Sistemas offshore eficientes y sostenibles

La expansión de la energía marina está viviendo un momento decisivo y, cada vez más, el foco se coloca en sistemas offshore eficientes y sostenibles capaces de generar electricidad limpia, minimizar el impacto ambiental y ser rentables a largo plazo. No se trata solo de instalar aerogeneradores en el mar o plataformas flotantes: detrás hay un enorme esfuerzo en nuevos materiales para entornos marinos, recubrimientos, monitorización inteligente, electrificación y protección de la biodiversidad.

En este contexto, distintos proyectos y líneas de investigación están empujando al sector hacia una nueva generación de infraestructuras offshore más duraderas, reciclables y respetuosas con el entorno marino. Desde palas eólicas reciclables y torres con recubrimientos cerámicos anticorrosión, hasta sistemas basados en inteligencia artificial para vigilar aves y peces o soluciones de electrificación naval que reducen emisiones y consumo de combustible, el sector está reescribiendo la forma de producir energía en el océano.

Sistemas offshore eficientes y sostenibles: mucho más que poner turbinas en el mar

Cuando se habla de energía eólica marina y otras soluciones offshore, a menudo se piensa únicamente en turbinas ancladas al fondo marino o plataformas flotantes, pero la realidad es bastante más compleja: un sistema verdaderamente eficiente y sostenible debe combinar materiales avanzados, tecnologías de protección, monitorización continua y una integración eléctrica inteligente. Todo ello, además, debe encajar con la biodiversidad y los usos tradicionales del mar, como la pesca o el turismo.

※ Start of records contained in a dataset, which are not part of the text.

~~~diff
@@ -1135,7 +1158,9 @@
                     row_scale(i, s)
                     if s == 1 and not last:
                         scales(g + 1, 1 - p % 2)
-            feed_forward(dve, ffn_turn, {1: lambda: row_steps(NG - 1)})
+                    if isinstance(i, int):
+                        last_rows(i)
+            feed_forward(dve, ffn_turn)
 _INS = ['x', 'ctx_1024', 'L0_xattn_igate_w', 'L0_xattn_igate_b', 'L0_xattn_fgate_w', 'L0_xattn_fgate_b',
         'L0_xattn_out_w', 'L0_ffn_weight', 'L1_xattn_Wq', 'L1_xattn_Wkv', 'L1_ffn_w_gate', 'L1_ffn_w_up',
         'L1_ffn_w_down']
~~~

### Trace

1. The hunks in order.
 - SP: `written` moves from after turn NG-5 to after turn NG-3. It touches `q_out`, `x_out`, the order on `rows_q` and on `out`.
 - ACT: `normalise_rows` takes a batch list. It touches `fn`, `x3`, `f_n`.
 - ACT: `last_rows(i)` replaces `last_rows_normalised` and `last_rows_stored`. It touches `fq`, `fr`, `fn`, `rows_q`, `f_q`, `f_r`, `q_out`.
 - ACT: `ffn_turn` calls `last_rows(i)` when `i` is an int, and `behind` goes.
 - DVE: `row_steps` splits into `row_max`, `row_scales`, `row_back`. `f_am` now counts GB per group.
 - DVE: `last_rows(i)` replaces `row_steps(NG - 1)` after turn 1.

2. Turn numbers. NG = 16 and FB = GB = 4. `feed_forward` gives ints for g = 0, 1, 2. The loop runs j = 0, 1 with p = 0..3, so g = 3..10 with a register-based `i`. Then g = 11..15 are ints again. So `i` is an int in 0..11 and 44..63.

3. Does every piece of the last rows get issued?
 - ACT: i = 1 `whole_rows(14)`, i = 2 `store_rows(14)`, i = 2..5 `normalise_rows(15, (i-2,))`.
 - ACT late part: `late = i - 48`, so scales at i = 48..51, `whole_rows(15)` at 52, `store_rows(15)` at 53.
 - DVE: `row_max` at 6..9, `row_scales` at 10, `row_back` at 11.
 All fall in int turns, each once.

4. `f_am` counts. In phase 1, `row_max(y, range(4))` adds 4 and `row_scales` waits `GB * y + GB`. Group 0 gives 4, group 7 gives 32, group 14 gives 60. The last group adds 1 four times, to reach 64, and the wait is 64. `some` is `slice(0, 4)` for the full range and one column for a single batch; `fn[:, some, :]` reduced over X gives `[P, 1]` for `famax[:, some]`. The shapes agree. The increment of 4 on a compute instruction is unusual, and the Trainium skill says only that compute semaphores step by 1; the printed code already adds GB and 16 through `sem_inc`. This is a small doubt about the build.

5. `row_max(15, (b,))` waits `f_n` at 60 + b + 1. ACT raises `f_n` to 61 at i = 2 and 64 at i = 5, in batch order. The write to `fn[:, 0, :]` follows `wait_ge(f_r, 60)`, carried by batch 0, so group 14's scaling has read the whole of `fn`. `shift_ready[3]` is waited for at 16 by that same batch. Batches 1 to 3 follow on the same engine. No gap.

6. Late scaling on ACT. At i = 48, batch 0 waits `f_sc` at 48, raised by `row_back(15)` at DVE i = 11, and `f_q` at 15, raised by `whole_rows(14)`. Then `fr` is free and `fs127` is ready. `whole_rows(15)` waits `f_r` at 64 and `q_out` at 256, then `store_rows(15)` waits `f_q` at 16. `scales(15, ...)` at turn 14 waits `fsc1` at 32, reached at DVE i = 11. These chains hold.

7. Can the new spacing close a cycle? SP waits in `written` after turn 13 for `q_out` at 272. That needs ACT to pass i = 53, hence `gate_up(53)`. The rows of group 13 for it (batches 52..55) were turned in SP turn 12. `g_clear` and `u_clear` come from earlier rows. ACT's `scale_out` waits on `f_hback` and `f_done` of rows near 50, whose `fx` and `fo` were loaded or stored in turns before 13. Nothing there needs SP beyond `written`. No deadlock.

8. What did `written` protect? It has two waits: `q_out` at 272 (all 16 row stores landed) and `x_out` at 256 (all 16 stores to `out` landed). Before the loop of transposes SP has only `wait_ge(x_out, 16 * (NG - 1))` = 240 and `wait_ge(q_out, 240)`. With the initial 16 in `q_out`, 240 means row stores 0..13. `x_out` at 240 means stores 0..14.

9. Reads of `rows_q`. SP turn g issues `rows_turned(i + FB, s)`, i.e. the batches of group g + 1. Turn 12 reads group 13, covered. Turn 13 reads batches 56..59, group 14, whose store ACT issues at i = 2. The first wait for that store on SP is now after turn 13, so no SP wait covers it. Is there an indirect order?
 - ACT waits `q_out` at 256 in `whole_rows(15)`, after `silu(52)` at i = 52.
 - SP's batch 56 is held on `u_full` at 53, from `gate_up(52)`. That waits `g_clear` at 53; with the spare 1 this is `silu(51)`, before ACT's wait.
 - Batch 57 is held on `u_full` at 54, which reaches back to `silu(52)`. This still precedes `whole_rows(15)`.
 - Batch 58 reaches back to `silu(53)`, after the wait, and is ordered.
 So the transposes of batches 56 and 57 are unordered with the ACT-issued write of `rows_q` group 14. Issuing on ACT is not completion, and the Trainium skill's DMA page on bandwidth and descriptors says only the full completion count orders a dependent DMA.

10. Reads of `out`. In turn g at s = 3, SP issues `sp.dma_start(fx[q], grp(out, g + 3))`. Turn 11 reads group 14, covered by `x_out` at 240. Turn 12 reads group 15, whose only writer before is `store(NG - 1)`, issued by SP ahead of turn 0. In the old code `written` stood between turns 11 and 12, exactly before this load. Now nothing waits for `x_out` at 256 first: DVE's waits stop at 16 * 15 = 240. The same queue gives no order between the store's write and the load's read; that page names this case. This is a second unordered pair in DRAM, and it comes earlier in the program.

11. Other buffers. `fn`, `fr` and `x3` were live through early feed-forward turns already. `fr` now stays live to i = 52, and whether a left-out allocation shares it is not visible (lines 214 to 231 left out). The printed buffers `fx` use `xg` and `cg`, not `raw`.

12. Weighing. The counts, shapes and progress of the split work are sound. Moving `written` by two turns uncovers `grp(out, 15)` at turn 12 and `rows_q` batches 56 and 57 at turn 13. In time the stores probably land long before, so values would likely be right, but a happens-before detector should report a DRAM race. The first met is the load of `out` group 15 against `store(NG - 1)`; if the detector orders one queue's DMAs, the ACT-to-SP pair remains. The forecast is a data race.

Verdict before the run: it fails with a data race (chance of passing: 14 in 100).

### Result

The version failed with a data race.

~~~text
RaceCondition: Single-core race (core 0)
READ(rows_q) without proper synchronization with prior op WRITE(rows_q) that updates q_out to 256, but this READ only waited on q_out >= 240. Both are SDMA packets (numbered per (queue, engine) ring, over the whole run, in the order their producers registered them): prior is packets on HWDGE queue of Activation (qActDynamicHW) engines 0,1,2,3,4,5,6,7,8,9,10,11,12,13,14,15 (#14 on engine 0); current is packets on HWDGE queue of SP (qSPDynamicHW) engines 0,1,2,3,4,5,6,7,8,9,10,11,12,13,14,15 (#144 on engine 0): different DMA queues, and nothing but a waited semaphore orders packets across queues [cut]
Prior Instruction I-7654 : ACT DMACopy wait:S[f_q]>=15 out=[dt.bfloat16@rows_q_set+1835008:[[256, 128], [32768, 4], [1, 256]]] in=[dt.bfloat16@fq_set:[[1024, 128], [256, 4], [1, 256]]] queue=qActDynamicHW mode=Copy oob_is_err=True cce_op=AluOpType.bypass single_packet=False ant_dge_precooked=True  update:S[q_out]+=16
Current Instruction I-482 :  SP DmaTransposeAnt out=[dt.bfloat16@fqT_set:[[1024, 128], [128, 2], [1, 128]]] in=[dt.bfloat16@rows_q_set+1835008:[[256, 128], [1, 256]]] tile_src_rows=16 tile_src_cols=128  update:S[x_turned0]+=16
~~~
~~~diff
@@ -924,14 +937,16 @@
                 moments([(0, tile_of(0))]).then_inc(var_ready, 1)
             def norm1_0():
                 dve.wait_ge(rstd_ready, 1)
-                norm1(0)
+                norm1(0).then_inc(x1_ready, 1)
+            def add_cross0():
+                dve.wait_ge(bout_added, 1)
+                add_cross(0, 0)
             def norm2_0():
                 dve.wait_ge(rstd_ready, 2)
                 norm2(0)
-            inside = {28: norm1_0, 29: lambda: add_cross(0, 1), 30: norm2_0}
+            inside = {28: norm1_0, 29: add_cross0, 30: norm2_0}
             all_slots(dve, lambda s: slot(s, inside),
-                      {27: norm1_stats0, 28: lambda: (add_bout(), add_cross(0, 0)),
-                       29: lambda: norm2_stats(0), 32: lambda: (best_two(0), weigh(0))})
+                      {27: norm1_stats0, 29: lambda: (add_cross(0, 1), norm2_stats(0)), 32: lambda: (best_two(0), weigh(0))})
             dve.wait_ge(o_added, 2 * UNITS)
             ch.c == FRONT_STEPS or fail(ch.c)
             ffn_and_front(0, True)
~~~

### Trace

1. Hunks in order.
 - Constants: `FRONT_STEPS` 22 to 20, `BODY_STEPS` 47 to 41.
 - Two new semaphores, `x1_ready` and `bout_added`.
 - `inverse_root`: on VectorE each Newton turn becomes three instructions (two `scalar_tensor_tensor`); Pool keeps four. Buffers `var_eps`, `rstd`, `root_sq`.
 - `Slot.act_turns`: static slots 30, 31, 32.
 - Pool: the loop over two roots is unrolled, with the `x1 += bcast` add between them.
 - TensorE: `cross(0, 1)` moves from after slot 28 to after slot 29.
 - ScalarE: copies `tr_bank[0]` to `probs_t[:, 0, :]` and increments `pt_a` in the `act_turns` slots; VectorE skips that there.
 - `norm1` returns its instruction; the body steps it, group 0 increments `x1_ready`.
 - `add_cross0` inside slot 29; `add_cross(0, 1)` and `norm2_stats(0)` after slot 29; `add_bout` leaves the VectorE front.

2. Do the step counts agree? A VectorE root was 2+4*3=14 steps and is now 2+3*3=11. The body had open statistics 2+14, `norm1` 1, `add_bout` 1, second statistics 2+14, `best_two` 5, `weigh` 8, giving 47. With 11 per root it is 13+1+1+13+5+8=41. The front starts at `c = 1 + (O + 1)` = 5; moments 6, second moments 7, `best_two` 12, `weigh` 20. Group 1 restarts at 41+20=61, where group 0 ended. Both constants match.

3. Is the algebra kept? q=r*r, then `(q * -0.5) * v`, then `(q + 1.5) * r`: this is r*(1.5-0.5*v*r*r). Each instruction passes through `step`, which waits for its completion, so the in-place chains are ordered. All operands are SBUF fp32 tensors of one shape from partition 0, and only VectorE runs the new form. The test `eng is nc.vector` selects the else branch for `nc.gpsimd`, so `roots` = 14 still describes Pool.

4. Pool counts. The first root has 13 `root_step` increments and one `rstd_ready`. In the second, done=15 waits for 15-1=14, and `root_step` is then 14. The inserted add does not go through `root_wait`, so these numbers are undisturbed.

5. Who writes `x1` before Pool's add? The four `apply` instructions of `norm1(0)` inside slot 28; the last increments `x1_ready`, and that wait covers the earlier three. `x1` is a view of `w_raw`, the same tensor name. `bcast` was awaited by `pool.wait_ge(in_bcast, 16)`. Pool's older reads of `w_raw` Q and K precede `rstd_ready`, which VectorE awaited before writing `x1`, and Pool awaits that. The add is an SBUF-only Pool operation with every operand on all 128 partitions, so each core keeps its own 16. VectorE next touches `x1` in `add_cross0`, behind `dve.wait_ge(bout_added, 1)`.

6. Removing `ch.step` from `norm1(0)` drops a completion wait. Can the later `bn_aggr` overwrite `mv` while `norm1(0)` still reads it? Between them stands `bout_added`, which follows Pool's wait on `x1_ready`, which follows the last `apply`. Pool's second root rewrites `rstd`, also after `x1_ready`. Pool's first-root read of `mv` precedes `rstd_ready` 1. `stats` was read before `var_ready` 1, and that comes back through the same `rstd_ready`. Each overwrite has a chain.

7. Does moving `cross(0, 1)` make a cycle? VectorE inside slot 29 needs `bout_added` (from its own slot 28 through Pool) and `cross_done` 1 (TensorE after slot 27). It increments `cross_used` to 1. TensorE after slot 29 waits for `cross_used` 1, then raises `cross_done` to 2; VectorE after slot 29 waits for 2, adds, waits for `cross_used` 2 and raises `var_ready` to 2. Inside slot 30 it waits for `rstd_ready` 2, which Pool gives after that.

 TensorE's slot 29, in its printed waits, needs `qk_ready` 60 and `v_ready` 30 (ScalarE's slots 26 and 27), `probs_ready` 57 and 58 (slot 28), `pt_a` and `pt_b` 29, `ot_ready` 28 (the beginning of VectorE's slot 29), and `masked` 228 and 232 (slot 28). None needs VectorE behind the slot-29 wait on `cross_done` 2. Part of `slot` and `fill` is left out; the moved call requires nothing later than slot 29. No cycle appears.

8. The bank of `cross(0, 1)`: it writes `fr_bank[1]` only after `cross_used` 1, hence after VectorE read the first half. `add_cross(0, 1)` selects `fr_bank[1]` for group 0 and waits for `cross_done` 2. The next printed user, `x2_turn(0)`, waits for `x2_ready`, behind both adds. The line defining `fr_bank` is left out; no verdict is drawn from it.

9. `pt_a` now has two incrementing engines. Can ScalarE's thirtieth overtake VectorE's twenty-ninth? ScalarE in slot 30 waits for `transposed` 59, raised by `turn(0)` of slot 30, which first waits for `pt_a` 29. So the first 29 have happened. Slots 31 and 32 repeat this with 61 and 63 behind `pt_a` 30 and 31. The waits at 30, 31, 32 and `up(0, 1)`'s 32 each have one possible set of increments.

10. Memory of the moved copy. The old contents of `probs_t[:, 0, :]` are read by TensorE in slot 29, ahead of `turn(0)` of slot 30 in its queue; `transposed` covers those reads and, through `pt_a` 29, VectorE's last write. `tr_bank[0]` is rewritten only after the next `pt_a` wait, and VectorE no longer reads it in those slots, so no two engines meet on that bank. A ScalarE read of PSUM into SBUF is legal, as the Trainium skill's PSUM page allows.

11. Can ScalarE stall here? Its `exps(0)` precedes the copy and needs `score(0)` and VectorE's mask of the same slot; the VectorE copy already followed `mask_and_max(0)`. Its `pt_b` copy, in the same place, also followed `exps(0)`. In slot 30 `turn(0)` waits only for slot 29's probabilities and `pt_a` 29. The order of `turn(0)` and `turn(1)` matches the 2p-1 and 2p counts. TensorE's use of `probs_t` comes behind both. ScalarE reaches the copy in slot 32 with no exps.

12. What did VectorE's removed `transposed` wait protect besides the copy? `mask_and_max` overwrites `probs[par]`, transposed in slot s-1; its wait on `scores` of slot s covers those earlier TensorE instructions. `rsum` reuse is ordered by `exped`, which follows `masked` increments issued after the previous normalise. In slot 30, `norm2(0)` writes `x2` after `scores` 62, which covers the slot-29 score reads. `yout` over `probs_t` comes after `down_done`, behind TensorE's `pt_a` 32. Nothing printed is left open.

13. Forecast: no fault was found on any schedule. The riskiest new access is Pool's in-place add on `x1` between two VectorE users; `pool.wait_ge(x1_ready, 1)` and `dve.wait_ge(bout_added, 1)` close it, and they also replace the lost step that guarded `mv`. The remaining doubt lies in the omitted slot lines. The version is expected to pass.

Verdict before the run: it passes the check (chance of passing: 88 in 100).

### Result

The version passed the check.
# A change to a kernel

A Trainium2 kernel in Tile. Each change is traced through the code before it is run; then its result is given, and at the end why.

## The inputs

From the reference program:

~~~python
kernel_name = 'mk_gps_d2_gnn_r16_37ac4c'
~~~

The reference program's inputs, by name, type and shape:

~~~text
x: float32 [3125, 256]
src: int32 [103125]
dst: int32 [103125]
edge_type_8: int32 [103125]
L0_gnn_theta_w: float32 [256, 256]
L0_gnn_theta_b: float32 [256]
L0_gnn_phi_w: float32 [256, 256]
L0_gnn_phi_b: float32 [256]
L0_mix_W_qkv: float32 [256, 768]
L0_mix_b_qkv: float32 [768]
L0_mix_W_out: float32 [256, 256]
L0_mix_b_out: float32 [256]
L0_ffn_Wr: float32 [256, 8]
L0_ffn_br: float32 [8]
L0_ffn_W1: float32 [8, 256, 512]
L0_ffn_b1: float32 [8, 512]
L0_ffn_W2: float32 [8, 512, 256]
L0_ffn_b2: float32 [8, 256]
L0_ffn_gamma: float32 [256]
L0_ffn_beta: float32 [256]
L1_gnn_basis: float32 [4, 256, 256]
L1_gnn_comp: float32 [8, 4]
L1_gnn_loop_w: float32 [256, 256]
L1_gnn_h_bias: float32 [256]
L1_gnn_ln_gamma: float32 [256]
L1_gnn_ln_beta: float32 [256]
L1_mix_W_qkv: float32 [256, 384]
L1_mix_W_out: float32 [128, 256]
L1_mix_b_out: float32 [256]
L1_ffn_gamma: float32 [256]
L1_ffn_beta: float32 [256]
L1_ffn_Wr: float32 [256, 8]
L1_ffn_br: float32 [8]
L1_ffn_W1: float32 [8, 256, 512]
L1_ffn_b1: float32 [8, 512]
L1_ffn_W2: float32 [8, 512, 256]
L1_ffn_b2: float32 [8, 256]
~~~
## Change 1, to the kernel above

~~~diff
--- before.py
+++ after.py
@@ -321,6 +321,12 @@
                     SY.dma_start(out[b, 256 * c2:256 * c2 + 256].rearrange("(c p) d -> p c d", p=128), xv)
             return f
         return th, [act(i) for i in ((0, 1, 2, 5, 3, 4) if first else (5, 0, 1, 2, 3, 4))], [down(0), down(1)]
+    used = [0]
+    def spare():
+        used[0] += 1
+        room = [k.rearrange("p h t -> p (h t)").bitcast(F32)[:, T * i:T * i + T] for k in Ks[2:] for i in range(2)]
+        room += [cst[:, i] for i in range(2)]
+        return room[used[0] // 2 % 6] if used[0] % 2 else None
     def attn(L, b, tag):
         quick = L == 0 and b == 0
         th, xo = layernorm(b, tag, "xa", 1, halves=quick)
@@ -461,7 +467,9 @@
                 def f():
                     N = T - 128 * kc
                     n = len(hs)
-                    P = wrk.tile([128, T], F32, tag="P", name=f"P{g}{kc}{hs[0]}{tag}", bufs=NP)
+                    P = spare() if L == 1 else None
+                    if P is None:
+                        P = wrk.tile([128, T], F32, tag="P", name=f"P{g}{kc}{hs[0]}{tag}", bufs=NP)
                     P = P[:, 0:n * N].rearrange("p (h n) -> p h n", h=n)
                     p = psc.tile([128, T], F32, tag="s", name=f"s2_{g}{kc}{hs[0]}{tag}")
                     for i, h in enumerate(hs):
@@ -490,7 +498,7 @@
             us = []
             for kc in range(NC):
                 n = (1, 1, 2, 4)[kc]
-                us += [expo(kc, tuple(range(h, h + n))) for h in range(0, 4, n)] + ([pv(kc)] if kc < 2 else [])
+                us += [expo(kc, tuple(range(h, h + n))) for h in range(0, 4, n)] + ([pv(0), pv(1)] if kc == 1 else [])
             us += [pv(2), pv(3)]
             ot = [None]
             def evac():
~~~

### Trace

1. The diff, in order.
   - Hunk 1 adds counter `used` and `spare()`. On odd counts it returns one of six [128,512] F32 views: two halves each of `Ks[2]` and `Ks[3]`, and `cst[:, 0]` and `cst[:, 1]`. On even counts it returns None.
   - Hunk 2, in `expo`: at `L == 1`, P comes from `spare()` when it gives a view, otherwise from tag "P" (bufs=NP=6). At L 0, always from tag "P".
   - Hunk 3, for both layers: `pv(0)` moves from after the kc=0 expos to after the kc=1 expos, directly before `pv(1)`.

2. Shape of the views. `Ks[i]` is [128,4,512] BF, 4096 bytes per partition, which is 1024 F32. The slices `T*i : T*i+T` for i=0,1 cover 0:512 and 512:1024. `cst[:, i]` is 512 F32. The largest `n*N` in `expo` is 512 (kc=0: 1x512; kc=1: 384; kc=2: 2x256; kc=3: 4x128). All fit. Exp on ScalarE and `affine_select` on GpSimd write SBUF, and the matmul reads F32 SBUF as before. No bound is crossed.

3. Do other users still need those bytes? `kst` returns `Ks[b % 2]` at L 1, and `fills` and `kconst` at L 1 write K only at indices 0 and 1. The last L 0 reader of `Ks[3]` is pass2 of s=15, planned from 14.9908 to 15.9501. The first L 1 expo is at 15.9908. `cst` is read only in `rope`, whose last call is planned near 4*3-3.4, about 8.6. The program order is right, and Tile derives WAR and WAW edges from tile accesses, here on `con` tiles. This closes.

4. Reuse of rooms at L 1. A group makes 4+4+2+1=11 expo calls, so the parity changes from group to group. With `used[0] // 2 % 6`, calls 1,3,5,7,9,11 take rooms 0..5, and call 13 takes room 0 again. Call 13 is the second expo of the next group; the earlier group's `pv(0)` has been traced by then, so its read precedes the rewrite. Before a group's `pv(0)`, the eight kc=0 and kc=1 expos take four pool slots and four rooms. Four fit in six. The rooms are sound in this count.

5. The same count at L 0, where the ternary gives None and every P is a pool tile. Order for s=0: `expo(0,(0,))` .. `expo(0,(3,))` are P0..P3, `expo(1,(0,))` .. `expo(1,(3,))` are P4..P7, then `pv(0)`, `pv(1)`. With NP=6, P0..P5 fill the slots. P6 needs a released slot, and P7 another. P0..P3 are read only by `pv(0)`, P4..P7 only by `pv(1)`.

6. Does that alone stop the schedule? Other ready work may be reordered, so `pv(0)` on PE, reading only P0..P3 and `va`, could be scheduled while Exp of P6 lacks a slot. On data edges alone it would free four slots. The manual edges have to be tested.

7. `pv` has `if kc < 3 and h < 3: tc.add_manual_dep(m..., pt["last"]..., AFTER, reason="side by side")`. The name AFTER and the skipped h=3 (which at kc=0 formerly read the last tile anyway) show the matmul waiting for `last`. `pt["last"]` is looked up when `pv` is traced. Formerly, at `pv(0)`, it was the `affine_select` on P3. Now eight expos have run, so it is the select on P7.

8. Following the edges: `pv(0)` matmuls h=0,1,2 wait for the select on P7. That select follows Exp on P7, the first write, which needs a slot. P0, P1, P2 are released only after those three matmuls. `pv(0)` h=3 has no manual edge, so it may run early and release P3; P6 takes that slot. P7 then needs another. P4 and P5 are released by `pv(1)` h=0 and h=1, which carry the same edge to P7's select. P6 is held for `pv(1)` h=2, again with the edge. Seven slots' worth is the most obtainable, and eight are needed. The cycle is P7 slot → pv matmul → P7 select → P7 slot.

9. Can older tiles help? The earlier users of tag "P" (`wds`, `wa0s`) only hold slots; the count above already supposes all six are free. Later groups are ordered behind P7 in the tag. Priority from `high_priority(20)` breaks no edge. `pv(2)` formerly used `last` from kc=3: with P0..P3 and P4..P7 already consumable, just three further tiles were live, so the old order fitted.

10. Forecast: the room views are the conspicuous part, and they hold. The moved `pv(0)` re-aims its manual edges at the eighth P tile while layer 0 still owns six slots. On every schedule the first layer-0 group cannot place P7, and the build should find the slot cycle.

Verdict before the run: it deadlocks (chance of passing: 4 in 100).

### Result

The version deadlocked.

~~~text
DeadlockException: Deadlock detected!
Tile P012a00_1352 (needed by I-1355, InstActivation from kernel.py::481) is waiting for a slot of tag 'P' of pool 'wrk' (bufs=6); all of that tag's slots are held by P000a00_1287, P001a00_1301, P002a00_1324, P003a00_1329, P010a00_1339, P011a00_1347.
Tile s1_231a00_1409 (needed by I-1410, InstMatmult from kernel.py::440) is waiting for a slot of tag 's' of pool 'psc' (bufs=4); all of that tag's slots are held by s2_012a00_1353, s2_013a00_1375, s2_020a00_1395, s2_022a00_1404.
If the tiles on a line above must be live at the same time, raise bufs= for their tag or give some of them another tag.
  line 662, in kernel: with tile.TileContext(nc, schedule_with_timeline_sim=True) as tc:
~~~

Las estructuras en alta mar están sometidas a un entorno extremadamente agresivo, con humedad permanente, alta salinidad, oleaje intenso, hielo en algunos casos, biofouling y cargas dinámicas que castigan cada componente. Esto obliga a emplear tanto soluciones de protección activas (como sistemas de monitorización y mantenimiento predictivo) como pasivas (recubrimientos de altas prestaciones o diseños estructurales reforzados).

Además, la sostenibilidad no se limita a reducir emisiones durante la fase de operación. Un sistema offshore moderno debe plantearse desde el ecodiseño, con palas reciclables, adhesivos desmontables, resinas reutilizables y estructuras que reduzcan al mínimo los vertidos de compuestos químicos al mar. A todo esto se suma el reto de compatibilizar proyectos de renovables marinas con la conservación de hábitats, la circulación de especies y la planificación espacial marina basada en criterios científicos.

Este nuevo enfoque integral está cristalizando en iniciativas que buscan transformar la forma de desarrollar infraestructuras marinas, entre las que destacan proyectos centrados en recubrimientos cerámicos anticorrosión, monitorización ultrasónica, inteligencia artificial para seguir la biodiversidad y electrificación avanzada de buques y plataformas.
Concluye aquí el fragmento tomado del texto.